What this task involves
In the listing below, find the line holding "RaceCondition: Single-core race (core 0)" and the line holding "READ(cnt_s) without proper". Write out those two lines and all lines between, exactly, and nothing more.

--- START ---

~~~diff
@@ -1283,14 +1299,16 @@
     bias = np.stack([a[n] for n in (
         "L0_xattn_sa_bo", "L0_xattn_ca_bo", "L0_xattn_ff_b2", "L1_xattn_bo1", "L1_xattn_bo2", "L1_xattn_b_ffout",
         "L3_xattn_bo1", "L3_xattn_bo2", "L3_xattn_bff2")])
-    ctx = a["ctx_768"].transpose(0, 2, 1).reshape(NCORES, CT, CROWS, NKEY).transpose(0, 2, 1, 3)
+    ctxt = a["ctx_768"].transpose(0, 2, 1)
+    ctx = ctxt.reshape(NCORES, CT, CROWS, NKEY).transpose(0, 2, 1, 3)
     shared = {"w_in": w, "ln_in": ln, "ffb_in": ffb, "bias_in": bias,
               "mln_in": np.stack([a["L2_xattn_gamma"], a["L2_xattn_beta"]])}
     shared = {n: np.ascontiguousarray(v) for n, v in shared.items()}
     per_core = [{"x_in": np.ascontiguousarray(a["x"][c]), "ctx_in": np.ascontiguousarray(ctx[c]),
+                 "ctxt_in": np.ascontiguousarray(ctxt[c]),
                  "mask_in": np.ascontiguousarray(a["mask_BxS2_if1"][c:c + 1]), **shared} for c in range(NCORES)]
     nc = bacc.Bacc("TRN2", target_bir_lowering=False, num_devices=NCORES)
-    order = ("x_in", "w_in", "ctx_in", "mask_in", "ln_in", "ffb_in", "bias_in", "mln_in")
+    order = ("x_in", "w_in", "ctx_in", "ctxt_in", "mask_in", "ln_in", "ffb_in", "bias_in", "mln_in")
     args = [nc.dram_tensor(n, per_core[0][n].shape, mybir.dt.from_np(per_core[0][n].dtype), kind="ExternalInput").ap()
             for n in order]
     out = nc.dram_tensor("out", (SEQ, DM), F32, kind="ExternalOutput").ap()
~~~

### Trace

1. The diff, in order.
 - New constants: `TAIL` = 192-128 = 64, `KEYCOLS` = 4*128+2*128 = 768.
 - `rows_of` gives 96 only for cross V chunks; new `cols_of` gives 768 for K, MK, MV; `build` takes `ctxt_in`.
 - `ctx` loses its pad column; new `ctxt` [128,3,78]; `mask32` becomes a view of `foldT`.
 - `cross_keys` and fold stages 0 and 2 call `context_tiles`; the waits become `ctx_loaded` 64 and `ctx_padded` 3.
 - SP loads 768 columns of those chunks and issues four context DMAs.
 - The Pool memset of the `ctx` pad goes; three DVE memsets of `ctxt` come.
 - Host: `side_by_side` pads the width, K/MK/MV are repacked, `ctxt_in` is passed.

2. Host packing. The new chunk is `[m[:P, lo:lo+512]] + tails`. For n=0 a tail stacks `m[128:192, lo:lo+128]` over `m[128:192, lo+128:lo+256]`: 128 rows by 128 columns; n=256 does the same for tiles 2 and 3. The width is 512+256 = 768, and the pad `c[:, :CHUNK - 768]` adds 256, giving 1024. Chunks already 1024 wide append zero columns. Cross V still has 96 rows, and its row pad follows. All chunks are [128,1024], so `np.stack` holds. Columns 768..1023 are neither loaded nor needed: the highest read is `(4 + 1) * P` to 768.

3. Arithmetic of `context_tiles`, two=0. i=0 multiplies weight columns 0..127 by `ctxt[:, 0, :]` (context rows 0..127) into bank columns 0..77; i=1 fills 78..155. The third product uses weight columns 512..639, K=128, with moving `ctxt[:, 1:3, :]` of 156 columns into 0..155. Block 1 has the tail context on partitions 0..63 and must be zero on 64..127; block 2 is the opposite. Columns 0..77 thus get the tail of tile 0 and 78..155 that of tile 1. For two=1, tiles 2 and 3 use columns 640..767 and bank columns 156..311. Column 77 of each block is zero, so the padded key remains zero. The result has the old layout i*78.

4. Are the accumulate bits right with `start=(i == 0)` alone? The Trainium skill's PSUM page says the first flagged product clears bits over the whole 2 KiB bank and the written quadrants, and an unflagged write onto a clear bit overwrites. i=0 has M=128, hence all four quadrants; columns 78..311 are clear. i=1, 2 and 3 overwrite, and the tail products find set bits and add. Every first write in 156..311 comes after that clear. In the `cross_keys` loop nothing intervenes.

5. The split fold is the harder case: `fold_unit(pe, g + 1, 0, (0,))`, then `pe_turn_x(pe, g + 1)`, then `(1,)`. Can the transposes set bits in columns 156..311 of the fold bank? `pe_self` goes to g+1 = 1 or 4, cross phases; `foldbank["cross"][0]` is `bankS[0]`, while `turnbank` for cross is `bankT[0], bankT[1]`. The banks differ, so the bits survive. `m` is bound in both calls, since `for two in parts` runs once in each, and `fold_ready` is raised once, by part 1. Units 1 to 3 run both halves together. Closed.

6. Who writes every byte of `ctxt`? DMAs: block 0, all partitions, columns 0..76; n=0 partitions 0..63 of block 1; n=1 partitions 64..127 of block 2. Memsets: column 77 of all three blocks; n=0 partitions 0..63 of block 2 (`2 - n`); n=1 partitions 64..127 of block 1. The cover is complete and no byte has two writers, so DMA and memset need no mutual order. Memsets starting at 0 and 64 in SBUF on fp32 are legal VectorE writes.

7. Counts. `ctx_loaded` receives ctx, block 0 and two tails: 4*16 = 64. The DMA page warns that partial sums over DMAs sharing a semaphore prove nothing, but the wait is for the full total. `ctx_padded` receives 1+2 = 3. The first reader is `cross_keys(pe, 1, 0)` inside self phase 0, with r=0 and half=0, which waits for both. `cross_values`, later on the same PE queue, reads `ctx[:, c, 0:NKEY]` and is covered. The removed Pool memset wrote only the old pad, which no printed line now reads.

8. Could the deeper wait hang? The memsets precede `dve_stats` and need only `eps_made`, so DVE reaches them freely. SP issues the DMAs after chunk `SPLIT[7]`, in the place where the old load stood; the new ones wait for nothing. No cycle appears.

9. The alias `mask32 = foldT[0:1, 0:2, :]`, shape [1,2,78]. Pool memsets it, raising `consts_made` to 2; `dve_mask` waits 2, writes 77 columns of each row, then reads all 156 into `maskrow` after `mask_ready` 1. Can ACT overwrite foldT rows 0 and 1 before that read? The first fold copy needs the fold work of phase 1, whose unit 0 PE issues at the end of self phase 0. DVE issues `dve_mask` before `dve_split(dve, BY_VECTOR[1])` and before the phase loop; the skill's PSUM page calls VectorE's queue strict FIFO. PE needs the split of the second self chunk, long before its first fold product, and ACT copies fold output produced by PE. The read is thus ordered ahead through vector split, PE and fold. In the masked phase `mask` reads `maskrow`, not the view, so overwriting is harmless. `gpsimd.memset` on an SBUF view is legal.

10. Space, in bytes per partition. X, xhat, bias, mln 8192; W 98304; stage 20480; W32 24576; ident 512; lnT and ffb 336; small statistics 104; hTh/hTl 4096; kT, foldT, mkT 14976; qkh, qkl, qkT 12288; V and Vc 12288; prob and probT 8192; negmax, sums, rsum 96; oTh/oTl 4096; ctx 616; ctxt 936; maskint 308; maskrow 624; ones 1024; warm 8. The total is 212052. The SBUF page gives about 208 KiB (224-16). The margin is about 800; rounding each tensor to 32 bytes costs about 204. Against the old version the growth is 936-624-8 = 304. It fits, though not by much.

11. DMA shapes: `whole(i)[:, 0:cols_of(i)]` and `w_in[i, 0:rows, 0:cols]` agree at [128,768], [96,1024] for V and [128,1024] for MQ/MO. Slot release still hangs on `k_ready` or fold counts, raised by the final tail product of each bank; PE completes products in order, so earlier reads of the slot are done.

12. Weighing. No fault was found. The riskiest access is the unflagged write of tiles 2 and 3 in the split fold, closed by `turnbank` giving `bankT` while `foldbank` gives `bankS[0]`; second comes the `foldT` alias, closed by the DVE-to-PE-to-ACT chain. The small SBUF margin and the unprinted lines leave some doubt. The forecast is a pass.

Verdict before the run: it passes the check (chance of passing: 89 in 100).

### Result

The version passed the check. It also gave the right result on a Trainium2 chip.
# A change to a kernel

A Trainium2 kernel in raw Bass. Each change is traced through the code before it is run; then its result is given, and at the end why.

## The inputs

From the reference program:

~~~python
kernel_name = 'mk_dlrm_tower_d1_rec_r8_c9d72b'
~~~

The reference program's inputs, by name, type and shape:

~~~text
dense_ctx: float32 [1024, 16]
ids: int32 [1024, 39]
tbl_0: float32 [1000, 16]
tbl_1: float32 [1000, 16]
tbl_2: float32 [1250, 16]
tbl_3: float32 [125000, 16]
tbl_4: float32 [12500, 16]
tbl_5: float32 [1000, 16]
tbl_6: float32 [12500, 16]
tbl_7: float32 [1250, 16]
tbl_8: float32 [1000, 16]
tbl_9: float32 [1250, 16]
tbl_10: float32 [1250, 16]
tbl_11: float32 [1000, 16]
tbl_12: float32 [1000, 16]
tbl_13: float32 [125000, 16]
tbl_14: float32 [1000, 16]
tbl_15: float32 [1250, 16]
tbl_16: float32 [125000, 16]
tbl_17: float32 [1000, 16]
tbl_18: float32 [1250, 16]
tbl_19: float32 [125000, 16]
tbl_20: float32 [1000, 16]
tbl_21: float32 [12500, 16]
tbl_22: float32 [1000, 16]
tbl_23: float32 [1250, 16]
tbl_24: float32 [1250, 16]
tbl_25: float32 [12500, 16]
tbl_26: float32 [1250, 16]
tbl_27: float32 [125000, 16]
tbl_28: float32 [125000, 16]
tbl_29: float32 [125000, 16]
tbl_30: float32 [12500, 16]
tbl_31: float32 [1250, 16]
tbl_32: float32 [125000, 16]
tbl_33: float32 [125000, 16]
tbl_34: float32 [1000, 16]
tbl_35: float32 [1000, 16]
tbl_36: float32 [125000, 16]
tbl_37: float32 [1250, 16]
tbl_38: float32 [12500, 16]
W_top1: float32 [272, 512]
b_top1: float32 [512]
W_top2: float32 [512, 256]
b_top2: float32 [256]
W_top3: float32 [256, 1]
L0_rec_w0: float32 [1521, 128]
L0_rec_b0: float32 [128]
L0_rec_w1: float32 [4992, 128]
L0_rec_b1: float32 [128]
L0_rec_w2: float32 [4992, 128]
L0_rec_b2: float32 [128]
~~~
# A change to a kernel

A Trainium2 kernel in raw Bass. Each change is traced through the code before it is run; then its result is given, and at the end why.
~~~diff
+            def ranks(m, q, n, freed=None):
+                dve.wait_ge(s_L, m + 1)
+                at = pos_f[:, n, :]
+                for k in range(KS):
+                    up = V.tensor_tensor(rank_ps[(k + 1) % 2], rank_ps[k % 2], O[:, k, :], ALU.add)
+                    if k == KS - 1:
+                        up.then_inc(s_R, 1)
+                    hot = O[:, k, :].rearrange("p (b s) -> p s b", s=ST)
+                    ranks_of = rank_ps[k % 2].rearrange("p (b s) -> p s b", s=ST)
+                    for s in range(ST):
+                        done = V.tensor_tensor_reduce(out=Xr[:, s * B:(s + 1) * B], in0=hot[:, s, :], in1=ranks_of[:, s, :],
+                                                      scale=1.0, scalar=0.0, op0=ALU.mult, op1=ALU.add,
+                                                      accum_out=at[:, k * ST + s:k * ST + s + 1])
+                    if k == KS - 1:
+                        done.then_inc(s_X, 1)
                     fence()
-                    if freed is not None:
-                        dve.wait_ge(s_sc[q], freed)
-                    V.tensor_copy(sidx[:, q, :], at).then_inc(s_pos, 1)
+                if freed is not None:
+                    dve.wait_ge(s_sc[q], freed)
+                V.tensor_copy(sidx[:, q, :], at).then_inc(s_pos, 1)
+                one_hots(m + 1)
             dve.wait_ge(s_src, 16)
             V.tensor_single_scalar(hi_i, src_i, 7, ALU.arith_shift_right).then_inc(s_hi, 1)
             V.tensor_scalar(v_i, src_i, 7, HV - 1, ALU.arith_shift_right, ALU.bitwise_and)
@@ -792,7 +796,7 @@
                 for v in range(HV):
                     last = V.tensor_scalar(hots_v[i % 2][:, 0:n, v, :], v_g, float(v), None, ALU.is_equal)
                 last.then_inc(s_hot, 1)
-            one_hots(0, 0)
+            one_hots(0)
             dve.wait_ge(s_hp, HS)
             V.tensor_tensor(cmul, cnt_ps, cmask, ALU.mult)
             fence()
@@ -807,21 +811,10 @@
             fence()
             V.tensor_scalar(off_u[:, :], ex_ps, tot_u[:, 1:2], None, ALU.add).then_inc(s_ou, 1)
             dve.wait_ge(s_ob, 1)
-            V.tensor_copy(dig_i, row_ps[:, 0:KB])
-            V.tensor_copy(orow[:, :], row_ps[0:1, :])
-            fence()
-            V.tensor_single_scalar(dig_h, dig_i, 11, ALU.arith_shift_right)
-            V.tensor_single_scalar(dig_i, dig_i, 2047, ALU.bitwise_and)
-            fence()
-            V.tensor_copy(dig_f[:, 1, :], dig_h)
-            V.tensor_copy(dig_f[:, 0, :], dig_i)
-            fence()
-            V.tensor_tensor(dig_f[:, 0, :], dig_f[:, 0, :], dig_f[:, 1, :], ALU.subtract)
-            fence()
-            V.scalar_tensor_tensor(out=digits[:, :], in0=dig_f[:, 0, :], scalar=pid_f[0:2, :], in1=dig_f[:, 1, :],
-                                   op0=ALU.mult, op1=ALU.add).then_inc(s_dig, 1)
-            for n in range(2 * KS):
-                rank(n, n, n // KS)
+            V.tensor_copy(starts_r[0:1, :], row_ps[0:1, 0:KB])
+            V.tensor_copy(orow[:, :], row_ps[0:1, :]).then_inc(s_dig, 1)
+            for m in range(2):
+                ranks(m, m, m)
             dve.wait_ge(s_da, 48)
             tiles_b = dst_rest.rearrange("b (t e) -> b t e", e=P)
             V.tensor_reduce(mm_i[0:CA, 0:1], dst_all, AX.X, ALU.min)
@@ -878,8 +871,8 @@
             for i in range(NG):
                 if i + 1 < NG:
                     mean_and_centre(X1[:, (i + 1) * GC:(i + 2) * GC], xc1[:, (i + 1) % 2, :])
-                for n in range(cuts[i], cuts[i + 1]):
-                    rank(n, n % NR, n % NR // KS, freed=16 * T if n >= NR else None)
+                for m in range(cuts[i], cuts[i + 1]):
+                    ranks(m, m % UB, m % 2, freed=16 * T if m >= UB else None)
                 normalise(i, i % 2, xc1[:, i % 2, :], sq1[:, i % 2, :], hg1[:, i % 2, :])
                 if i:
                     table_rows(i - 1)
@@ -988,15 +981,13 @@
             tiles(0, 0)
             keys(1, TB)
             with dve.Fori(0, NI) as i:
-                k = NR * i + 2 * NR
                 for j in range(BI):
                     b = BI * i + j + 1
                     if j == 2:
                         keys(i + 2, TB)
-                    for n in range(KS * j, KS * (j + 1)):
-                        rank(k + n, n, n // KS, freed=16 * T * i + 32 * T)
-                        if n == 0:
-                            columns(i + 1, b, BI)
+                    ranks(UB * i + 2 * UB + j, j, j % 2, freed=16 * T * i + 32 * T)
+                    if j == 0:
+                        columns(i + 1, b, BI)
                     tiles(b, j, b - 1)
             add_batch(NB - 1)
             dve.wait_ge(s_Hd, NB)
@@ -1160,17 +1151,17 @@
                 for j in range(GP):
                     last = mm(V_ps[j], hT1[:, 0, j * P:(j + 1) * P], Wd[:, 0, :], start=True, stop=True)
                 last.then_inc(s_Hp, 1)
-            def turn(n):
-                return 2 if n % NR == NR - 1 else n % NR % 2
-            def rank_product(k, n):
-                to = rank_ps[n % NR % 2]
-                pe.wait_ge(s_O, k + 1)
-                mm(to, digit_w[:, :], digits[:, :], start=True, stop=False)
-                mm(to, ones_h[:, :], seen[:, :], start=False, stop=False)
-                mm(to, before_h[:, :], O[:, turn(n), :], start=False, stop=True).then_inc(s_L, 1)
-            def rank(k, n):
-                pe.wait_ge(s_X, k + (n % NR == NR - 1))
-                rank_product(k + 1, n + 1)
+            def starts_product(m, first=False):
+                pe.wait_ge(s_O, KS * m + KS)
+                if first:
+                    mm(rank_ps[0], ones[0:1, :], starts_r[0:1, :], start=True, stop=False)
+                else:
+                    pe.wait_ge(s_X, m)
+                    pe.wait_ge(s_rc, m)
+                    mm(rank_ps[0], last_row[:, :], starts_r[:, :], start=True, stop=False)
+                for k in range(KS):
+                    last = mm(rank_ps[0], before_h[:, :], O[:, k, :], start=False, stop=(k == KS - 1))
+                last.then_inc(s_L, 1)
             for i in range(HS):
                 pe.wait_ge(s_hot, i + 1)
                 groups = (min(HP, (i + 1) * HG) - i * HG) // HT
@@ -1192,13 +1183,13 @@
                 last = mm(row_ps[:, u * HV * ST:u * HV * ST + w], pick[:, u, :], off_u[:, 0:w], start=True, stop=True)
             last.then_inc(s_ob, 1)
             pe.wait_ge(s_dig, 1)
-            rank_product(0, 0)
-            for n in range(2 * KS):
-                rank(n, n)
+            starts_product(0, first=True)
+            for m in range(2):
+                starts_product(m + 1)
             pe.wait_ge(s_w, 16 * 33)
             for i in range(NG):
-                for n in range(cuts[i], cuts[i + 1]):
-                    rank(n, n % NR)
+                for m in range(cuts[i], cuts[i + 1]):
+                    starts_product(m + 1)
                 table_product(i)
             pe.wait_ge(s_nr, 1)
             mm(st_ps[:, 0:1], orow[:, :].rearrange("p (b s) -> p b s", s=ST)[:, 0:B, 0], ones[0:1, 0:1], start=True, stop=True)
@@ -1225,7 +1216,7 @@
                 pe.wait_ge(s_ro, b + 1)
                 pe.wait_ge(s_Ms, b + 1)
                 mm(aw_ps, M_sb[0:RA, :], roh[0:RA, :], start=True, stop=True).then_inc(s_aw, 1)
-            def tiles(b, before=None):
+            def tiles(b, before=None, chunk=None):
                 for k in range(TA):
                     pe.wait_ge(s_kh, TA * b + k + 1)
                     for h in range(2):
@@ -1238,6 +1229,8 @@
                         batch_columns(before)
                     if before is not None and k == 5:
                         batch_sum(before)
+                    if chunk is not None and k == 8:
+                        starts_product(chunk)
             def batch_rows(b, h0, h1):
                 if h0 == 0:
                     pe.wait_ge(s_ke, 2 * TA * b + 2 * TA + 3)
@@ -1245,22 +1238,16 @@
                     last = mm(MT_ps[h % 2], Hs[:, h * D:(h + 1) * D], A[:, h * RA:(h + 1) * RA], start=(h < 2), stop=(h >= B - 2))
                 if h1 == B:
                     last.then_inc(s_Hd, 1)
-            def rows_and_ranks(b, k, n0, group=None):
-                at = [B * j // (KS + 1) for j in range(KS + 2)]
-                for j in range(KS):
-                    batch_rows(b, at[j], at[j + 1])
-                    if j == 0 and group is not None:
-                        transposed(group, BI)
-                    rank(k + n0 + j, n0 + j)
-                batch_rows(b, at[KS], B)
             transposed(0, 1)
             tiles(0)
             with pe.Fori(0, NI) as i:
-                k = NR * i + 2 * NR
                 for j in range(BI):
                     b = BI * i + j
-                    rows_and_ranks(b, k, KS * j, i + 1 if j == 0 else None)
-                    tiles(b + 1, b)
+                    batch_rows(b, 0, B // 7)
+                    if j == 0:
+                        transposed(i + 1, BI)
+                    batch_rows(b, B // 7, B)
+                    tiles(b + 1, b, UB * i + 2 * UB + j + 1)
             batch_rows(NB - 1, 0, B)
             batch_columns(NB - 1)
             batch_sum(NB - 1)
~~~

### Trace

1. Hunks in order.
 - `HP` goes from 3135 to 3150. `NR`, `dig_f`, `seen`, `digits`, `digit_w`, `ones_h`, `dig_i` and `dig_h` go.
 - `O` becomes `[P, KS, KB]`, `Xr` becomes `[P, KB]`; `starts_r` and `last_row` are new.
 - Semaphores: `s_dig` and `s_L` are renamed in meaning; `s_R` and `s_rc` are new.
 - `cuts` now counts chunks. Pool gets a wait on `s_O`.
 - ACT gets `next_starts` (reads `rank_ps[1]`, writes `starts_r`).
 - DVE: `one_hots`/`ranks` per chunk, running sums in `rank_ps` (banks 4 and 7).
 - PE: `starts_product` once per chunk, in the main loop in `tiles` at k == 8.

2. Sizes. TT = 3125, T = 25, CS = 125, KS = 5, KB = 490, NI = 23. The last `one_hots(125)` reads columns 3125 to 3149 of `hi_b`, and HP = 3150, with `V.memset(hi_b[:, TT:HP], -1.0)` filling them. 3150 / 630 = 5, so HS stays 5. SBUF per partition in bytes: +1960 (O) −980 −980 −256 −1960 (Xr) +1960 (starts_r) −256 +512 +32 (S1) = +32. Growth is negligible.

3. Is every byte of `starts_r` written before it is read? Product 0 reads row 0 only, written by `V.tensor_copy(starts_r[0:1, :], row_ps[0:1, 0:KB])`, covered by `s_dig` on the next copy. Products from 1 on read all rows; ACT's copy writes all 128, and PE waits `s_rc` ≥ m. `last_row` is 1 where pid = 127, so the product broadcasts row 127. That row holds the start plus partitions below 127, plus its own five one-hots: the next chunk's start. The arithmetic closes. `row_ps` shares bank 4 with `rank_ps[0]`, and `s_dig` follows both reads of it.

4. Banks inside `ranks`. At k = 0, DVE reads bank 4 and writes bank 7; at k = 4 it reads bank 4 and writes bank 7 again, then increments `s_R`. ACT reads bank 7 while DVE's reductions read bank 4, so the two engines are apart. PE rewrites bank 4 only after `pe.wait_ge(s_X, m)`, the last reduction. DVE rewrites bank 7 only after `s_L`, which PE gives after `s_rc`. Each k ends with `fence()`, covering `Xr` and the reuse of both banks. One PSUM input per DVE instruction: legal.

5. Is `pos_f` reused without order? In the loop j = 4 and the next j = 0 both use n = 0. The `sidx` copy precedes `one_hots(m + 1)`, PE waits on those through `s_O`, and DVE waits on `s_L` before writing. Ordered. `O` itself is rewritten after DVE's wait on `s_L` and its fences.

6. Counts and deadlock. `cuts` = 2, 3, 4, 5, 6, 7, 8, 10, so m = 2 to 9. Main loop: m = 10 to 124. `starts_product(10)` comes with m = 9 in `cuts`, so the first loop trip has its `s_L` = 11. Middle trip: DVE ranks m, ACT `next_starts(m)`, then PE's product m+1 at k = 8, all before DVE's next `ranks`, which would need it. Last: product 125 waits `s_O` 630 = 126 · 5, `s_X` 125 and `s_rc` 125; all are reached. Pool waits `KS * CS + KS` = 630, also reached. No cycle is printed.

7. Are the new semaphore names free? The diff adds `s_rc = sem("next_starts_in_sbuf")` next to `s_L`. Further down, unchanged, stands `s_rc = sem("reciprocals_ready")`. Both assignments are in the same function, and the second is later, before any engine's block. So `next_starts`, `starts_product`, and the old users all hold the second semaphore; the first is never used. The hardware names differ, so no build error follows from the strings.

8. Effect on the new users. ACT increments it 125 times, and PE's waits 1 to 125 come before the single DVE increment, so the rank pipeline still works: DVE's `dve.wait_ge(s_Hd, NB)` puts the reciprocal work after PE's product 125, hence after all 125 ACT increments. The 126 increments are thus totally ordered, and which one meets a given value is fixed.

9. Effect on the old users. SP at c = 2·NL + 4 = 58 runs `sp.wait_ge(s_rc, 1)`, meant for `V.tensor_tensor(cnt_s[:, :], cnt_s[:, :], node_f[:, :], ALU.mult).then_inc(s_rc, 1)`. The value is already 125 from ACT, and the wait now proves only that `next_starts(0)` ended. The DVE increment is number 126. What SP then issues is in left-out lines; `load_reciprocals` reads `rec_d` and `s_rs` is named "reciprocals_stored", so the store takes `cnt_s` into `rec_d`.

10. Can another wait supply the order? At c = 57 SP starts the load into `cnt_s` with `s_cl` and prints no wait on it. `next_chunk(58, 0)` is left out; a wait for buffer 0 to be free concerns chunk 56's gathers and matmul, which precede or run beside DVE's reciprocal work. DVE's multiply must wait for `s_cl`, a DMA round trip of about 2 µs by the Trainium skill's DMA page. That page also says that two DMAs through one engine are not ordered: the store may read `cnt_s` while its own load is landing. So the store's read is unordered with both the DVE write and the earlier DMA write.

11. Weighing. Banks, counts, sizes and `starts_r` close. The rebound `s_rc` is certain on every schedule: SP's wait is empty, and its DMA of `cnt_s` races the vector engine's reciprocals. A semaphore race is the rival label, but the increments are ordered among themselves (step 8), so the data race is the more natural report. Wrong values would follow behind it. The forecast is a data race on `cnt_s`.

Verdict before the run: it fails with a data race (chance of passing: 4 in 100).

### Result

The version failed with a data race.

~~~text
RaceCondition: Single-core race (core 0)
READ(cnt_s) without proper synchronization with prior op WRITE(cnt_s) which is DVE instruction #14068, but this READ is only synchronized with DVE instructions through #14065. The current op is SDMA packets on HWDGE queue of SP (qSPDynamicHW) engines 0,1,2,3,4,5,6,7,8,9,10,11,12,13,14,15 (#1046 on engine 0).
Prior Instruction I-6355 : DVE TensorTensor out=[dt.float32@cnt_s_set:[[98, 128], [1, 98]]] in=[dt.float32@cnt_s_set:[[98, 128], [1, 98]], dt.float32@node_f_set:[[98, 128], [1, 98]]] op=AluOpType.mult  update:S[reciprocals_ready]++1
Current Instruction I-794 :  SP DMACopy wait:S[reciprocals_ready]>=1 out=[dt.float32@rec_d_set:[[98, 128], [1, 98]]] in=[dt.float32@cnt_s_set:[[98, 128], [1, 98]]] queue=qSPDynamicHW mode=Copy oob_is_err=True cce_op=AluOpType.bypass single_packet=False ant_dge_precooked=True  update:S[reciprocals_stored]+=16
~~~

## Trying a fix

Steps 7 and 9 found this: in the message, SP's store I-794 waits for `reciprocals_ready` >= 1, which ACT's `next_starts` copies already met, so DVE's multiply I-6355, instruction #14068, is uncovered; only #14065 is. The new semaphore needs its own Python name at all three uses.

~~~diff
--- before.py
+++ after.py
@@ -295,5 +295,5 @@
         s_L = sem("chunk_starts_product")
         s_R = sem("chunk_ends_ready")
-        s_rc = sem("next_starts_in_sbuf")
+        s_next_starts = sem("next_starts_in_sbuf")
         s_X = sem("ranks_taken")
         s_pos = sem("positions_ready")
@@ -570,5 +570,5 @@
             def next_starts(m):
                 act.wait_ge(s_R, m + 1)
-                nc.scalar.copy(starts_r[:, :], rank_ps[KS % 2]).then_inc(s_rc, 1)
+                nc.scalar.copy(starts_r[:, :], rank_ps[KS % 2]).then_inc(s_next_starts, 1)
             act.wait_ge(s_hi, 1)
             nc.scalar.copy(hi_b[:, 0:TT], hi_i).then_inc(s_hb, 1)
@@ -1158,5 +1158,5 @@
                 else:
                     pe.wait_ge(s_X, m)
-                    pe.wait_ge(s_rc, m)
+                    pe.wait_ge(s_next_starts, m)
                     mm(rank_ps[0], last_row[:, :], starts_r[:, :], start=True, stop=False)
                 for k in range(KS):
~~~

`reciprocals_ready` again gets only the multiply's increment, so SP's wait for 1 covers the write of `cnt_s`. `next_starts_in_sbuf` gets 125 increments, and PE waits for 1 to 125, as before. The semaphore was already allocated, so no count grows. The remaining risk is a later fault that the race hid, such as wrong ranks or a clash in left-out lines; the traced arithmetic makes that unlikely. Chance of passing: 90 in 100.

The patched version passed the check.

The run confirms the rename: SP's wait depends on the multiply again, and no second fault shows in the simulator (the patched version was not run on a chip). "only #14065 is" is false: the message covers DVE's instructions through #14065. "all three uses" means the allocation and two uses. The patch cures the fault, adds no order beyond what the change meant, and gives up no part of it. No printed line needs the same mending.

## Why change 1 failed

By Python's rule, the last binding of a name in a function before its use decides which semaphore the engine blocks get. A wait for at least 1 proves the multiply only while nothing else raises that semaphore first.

--- END ---

Response box
RaceCondition: Single-core race (core 0)
READ(cnt_s) without proper synchronization with prior op WRITE(cnt_s) which is DVE instruction #14068, but this READ is only synchronized with DVE instructions through #14065. The current op is SDMA packets on HWDGE queue of SP (qSPDynamicHW) engines 0,1,2,3,4,5,6,7,8,9,10,11,12,13,14,15 (#1046 on engine 0).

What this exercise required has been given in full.